Why does this matter? Because the early nerve gets the attention. Your feelings (including emotions and sense of safety from sensory soothing) will always win a battle for attention, even if they’re not acknowledged. They must be integrated with your thoughts through careful work training your attention to understand thinking, observations, and feelings at the same time. (I highly recommend the Social Thinking curricula for getting a boost in this area [not affiliated], but there are several programs or therapies that can help you integrate experiences.)

If you want to teach a child with autism, build from the inside of the brain outward. Use AAC or other tools to teach language for emotions first. Often progress is slow or non-existent because people trying to help start by trying to teach to the higher processing parts of the brain first. That’s backwards.

My formerly non-verbal, formerly profoundly cognitively delayed (less than 1st percentile), profoundly autistic son is now cognitively average for his age group with language growing with the help of AAC. He’s still autistic (of course!) and still working to develop communication skills, but he’s verbal now, too. The success in helping him function and grow into self-regulation skills comes after two years of intense therapies, including starting our pragmatic language with emotion filters from the beginning.

If you’re an adult reading this, the same principle applies. Sort your emotions and feelings first, because they’ll have your attention whether you intend them to or not. In order to help your brain work best and to clarify your thinking, start by checking in with your body. The pre-cognitive feelings you find there will give you important information about your physical state, and acknowledging your feelings will allow you to move on to more complex thinking, including speaking.

Seeing Second

After feelings, we think in pictures or concrete experiences. Like survivors of trauma, autistic people sometimes have challenges integrating the thoughts they see with what they understand or wish to do. I’m going to tell you how to use this fast form of thinking as a strength that you can build on.

  • Use pictures or symbolic language for teaching or scheduling.
  • Draw to help you think. Stick figures are fine.
  • Draw to help teach as well.
  • Follow the tips in my post to help Reduce Cognitive Load, which build on this visual strength.
  • Use AAC (Augmentative and Alternative Communication) to communicate, teach, to remind, and plan. The motor planning needed to use these forms of communication helps to connect the different parts of the brain.
    • Even if you have fluent speech, you can get through tough times or help yourself thinking better with AAC sometimes. {Here are some samples of core vocabulary boards.} You use them by pointing at the different symbols to form thoughts and sentences. This builds connections between language and motor planning and helps overall function. (Tomorrow’s post tells you what to look out for when you hit a growth spurt from continued progress making cross-brain connections.)
    • Visual schedules access the quick to get attention sight neurons.
    • Some mainstream organization tips like using photo labels are a sort of macro version of AAC. Look for ways to meet your extraordinary needs in ordinary ways.
    • Complete AAC systems have the same learning curve as verbal language. If you’re starting from very low language understanding, it could take around two years to be able to communicate with sentences, just like neurotypical kids take about 2 years to talk.

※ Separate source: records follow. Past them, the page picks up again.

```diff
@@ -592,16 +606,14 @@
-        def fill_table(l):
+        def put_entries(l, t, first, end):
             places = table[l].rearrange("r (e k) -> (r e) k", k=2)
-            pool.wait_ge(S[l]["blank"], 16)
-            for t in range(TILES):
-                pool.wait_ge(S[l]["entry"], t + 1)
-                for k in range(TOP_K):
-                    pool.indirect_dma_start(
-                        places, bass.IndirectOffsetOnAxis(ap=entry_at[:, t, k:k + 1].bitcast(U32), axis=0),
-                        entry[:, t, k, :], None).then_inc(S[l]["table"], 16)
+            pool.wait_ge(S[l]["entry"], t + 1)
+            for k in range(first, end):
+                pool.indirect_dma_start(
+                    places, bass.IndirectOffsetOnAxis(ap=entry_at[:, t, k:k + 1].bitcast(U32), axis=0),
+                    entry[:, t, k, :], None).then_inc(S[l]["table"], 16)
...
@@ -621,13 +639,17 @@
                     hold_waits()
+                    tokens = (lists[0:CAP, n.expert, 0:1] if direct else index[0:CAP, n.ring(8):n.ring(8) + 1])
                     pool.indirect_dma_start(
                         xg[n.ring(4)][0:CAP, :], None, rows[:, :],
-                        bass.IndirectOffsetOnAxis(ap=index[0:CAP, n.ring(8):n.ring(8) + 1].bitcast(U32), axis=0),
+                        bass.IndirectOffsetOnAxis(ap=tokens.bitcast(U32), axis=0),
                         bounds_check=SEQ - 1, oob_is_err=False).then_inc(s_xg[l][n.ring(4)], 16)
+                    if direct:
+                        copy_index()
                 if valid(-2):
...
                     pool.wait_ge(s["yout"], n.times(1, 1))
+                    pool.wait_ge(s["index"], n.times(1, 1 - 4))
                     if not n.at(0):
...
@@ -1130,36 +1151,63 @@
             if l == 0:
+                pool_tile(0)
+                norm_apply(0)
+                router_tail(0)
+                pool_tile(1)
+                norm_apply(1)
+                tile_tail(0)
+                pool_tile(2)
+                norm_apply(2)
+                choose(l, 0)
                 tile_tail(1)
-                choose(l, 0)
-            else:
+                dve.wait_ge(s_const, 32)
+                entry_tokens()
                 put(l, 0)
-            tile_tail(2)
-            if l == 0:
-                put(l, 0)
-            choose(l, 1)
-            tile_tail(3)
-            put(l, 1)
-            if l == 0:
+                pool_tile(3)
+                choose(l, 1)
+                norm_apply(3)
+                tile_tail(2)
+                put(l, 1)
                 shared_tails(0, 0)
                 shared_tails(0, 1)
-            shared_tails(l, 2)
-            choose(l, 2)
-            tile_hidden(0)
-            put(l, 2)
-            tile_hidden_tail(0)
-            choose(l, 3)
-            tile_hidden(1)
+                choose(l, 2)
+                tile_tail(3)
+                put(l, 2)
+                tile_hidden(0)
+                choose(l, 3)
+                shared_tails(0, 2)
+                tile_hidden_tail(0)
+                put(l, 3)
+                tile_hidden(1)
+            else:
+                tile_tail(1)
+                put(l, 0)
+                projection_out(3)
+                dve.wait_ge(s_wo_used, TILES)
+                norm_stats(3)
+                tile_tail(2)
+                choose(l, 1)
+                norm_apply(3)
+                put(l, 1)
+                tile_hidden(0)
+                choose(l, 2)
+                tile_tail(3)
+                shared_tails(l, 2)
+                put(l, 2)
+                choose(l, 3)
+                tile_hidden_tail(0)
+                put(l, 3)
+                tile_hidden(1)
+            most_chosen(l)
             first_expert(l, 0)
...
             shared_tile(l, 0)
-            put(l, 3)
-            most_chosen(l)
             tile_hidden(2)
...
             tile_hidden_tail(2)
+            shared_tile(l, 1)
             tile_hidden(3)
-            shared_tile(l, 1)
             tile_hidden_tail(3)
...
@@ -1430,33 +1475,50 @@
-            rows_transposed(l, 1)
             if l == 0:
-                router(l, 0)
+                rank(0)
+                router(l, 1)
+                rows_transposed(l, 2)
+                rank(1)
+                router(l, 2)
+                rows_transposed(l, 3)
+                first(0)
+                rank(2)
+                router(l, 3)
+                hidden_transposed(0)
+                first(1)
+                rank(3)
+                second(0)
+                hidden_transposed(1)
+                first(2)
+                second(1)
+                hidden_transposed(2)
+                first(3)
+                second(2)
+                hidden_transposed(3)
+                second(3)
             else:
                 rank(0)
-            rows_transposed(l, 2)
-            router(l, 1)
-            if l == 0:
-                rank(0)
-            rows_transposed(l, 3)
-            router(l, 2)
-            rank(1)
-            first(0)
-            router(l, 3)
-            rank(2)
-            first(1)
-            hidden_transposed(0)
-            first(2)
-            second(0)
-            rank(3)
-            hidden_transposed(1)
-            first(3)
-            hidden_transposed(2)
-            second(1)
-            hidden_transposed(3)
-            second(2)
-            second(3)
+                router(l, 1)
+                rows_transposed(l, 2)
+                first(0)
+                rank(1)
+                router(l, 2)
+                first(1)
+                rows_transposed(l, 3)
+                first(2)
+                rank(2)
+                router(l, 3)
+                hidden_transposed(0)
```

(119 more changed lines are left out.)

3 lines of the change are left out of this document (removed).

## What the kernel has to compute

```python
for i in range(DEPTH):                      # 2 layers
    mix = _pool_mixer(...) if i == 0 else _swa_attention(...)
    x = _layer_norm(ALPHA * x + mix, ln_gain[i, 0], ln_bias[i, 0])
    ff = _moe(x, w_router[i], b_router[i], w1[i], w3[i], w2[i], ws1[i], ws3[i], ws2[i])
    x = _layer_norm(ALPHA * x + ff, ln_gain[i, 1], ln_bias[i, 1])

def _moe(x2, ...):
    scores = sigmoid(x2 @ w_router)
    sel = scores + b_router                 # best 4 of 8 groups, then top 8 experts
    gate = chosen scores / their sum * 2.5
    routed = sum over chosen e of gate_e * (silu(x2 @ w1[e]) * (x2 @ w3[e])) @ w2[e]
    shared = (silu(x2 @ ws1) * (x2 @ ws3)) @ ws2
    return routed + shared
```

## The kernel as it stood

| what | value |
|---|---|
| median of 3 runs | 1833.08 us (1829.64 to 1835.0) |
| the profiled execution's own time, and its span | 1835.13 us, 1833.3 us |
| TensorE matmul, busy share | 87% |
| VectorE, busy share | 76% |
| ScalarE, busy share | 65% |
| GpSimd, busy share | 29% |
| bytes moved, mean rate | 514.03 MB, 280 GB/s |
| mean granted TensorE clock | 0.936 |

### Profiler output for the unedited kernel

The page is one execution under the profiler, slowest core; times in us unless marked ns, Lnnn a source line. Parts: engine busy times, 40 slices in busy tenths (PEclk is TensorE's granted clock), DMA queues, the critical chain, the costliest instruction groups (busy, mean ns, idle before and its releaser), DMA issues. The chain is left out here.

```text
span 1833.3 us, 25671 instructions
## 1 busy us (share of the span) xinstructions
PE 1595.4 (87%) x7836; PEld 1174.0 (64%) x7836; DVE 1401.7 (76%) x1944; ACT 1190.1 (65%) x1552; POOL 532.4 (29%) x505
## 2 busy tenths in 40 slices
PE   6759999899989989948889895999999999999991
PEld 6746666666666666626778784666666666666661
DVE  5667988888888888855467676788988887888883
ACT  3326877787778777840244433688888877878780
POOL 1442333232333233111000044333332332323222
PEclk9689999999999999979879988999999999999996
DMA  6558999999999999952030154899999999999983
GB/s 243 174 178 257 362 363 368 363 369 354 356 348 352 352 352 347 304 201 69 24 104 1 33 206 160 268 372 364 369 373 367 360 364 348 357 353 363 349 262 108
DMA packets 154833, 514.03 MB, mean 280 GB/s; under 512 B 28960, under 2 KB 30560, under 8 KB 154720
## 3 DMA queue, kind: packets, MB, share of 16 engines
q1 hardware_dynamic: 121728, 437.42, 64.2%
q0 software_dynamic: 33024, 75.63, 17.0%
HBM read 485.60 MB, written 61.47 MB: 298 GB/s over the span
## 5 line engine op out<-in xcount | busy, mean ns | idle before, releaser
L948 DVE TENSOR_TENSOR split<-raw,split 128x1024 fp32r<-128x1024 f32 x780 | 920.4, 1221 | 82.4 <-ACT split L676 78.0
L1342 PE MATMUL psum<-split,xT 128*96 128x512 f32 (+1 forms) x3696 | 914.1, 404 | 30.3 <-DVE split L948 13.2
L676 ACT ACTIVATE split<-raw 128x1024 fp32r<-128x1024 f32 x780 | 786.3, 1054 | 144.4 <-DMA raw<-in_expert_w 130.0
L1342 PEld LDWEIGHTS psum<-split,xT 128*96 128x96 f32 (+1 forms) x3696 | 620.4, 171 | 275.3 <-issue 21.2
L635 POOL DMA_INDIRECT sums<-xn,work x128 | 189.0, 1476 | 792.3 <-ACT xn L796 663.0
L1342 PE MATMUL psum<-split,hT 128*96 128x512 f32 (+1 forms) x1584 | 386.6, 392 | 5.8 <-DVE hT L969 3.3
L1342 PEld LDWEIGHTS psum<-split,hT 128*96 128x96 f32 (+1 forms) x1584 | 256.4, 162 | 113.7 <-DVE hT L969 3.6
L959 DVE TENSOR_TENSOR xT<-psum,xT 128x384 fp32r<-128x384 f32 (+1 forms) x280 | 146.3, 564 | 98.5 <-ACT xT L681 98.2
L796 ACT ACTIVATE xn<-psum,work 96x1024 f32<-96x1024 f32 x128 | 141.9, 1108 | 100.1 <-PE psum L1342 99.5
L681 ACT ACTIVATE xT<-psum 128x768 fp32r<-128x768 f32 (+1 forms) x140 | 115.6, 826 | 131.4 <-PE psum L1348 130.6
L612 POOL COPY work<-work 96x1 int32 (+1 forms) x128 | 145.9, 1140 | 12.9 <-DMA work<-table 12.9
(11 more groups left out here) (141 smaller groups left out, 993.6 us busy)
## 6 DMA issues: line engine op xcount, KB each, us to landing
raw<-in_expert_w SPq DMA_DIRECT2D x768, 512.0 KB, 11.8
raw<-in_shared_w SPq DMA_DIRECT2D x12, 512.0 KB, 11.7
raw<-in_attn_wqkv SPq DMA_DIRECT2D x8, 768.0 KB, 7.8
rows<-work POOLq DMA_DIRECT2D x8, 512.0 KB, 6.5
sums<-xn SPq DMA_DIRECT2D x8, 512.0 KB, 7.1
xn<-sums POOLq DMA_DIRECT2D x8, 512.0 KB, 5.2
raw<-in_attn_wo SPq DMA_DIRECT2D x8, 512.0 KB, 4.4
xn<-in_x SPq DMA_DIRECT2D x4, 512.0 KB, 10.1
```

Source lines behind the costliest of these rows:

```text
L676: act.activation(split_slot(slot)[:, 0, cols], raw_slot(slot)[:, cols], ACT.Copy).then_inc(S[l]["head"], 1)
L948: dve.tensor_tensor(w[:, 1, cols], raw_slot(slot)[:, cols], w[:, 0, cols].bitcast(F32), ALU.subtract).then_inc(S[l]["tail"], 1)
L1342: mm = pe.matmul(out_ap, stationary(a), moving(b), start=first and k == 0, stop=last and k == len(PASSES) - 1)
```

I met a young man with severe speech challenges at a conference who was not given access to Augmentative and Alternative Communication until he was a teenager. At the time I met him, he was a successful college student, communicating with a speech output device. What his story showed me is that we can build on brain strengths to help communicate and integrate higher thinking no matter our age.

Thinking Third

You might experience your own thought processes as instantaneous. Though feelings and sight catch attention first, the speeds of the nervous impulses are so fast that we don’t usually notice them in order. The important thing to remember is that slow or foggy thinking or communication or fast-racing thoughts can both be due to feelings taking up our attention – even when we aren’t thinking about paying attention!

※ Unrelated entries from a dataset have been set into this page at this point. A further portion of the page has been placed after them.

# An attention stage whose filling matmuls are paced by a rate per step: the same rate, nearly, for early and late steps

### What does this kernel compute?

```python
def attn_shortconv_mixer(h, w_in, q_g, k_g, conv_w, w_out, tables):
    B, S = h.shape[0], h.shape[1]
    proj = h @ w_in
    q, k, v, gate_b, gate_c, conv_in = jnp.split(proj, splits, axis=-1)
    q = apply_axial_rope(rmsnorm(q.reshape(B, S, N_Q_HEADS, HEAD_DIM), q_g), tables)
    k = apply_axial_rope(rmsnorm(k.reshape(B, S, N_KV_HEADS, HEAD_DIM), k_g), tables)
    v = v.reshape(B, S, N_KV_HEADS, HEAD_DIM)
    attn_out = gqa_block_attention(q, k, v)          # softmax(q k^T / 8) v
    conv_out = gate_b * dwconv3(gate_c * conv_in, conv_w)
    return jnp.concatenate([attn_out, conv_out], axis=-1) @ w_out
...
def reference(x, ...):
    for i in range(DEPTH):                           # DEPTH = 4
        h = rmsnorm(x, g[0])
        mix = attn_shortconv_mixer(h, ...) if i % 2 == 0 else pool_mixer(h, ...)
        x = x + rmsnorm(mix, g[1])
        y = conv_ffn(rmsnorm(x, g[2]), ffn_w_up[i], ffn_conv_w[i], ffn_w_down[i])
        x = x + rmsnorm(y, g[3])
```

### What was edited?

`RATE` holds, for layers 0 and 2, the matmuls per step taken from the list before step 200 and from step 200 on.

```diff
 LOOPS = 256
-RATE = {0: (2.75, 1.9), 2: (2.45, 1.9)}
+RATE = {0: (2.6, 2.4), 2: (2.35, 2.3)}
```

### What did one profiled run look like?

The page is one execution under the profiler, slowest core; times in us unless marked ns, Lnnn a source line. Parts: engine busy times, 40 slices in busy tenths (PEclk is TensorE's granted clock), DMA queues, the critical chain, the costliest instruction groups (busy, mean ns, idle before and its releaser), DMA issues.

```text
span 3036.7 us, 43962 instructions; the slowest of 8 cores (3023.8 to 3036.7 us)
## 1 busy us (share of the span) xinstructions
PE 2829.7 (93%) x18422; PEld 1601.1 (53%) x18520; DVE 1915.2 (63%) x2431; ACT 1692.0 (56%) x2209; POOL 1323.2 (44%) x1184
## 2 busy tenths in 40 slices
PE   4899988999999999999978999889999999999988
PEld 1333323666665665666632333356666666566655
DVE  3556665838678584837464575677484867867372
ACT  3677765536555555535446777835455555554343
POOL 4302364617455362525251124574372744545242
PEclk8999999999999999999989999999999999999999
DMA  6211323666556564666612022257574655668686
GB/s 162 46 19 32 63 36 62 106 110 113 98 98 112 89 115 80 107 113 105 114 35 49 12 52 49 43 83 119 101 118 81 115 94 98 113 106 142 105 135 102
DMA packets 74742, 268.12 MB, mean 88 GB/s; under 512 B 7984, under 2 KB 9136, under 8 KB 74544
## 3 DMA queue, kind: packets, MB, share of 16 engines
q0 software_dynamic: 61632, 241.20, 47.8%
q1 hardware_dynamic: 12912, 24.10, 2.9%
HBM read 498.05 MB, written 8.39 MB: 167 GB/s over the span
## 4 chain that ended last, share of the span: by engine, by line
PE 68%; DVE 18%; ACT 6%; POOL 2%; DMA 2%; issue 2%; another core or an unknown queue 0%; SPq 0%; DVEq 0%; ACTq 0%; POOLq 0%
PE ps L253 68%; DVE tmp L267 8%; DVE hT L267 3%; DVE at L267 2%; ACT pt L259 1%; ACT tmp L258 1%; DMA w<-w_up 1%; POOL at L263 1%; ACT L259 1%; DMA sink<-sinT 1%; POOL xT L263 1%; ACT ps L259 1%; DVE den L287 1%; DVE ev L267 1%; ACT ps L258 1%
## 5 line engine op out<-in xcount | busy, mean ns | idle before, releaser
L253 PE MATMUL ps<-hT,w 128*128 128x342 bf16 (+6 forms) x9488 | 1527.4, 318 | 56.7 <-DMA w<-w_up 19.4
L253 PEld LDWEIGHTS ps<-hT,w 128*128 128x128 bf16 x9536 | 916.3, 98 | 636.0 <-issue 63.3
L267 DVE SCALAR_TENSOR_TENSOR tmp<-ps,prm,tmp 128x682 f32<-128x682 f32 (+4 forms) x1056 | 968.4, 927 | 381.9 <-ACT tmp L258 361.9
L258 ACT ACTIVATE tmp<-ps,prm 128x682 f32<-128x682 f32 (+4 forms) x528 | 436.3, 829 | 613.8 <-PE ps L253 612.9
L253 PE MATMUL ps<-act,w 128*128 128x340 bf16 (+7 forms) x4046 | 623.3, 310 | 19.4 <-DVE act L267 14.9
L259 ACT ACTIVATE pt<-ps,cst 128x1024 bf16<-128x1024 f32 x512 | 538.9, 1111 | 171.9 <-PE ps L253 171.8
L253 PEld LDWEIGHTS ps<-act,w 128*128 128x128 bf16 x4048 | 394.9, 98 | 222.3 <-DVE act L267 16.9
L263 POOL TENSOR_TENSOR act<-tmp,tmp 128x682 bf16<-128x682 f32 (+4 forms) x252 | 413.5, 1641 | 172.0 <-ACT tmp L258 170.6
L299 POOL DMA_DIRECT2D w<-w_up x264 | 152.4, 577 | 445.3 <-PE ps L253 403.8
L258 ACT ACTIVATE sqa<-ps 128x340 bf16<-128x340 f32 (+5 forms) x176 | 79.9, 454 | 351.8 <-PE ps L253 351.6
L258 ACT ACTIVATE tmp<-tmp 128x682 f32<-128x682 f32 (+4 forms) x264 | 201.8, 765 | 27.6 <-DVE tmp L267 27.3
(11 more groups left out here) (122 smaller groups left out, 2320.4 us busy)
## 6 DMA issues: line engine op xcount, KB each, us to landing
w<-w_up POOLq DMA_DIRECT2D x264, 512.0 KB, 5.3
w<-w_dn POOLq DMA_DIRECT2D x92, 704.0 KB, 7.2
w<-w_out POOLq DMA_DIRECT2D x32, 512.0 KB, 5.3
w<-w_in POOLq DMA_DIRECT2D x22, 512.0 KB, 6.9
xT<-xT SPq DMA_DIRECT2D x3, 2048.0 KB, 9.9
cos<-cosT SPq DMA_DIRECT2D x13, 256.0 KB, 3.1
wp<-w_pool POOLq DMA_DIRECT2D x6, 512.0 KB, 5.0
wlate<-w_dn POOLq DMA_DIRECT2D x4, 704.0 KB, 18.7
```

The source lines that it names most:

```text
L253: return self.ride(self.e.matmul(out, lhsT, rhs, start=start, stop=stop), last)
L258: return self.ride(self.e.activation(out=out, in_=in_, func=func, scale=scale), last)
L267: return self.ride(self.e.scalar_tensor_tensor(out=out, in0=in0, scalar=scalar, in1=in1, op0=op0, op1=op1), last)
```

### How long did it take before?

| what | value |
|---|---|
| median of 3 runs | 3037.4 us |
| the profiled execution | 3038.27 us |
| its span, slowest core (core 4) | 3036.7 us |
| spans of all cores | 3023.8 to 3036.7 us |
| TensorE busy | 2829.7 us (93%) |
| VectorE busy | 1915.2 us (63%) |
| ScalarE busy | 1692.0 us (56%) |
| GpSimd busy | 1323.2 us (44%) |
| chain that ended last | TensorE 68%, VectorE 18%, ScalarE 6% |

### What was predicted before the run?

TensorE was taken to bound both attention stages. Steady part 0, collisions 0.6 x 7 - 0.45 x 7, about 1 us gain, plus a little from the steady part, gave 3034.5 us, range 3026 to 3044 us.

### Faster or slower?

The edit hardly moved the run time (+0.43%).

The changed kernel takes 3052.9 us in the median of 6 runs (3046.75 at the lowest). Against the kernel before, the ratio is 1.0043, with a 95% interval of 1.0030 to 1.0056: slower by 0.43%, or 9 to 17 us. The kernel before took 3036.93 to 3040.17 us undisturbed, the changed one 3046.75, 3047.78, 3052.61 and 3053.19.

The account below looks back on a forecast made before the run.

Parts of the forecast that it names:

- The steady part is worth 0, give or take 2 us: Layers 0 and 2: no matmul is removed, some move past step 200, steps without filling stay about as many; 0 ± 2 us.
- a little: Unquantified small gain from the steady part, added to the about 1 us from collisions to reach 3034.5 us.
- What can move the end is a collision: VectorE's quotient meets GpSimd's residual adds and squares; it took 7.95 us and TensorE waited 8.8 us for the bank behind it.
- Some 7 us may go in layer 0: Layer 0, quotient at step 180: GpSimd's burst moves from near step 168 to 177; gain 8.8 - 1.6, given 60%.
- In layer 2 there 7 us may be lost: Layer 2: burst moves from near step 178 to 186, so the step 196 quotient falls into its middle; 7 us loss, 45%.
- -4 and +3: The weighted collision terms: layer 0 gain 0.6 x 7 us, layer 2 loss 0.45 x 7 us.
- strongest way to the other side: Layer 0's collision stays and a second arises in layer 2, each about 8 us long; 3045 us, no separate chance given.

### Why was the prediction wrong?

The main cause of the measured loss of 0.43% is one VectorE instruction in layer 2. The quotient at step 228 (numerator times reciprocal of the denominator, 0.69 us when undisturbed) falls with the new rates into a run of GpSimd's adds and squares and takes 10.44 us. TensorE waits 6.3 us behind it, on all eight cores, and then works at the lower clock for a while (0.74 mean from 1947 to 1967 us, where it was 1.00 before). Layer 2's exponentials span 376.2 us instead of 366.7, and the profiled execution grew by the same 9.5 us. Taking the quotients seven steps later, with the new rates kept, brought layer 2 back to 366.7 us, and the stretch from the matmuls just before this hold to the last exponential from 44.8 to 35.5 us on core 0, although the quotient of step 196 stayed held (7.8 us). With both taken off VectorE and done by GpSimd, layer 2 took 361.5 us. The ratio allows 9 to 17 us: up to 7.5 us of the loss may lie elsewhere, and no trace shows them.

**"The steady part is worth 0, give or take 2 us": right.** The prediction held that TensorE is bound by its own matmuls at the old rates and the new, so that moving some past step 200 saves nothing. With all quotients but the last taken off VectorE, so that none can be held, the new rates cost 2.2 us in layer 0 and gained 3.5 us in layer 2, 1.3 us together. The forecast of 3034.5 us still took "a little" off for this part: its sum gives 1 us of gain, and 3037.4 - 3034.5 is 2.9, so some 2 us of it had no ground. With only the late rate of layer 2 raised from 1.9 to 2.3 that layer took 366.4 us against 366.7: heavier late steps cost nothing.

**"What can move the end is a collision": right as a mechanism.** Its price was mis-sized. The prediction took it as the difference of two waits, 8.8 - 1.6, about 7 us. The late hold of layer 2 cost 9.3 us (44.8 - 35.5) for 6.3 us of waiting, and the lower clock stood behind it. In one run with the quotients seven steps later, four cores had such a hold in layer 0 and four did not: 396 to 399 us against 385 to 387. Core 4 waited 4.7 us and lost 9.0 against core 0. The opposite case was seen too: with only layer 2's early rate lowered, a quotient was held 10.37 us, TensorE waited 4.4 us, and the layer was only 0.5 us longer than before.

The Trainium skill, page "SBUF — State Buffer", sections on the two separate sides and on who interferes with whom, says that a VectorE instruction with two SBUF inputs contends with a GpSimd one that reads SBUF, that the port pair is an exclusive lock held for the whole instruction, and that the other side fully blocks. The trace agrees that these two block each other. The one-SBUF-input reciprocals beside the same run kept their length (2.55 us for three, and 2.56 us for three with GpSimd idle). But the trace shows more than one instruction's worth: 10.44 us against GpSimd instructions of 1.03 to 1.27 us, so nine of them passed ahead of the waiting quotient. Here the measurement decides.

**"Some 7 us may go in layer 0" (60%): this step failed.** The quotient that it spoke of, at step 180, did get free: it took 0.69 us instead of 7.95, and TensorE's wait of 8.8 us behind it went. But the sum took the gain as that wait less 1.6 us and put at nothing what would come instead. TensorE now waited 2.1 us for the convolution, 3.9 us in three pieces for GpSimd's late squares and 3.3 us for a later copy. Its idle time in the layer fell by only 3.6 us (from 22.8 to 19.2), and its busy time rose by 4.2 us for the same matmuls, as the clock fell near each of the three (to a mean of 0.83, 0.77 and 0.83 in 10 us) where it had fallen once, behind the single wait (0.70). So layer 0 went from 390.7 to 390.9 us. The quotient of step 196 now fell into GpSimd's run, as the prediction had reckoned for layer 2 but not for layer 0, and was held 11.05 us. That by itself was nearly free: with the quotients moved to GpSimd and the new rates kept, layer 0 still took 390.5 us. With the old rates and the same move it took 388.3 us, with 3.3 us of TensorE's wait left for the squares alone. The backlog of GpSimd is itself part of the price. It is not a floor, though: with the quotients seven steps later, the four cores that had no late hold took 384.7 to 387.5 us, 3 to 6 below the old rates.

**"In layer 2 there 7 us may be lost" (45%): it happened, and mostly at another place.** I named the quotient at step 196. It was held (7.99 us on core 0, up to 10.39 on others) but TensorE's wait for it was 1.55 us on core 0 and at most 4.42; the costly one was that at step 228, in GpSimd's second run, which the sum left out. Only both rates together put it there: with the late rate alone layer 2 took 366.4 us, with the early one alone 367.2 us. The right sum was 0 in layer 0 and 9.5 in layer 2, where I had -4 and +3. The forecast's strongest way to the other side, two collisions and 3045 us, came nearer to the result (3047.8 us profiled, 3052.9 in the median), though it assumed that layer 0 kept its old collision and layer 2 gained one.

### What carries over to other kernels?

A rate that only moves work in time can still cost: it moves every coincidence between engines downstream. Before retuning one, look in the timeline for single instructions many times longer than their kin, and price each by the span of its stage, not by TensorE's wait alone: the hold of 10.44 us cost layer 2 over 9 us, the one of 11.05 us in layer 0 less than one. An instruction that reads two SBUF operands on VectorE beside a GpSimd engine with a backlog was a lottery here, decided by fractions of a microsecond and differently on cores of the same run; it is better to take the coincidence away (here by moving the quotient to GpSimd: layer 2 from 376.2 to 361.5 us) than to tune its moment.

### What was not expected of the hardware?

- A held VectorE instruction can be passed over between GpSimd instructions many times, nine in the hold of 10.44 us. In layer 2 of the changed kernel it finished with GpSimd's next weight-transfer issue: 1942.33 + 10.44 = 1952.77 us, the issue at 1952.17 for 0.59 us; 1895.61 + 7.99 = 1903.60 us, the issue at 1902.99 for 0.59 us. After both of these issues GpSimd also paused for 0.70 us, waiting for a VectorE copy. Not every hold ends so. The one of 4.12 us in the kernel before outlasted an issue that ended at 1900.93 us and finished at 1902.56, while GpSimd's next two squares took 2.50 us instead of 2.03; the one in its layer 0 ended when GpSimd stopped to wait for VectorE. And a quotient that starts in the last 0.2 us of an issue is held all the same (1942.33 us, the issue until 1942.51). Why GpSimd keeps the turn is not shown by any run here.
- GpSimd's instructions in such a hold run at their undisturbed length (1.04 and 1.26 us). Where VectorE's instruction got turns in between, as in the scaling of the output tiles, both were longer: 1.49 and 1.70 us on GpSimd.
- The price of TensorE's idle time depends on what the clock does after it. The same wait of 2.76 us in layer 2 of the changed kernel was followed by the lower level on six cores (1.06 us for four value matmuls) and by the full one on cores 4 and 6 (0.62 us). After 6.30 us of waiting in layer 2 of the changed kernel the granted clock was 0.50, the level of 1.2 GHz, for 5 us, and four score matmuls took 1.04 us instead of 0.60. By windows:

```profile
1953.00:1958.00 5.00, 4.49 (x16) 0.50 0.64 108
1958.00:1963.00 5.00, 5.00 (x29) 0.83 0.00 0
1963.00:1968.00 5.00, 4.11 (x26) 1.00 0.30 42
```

In a weird plot twist, we think better when we acknowledge our feelings. Why? Because doing so allows our brains to work across sections and shifts the places where our brains work hardest at a given time.

Movement, making music, using our bodies to produce language (through pen and paper, keyboards or AAC systems/devices), checking in with our bodies, and making art can all help to strengthen our focus on thinking. This shift in focus that enables us to pay attention to our ideas and to tell stories about our experiences is what neurotypicals mean when they say they need to “clear their head.”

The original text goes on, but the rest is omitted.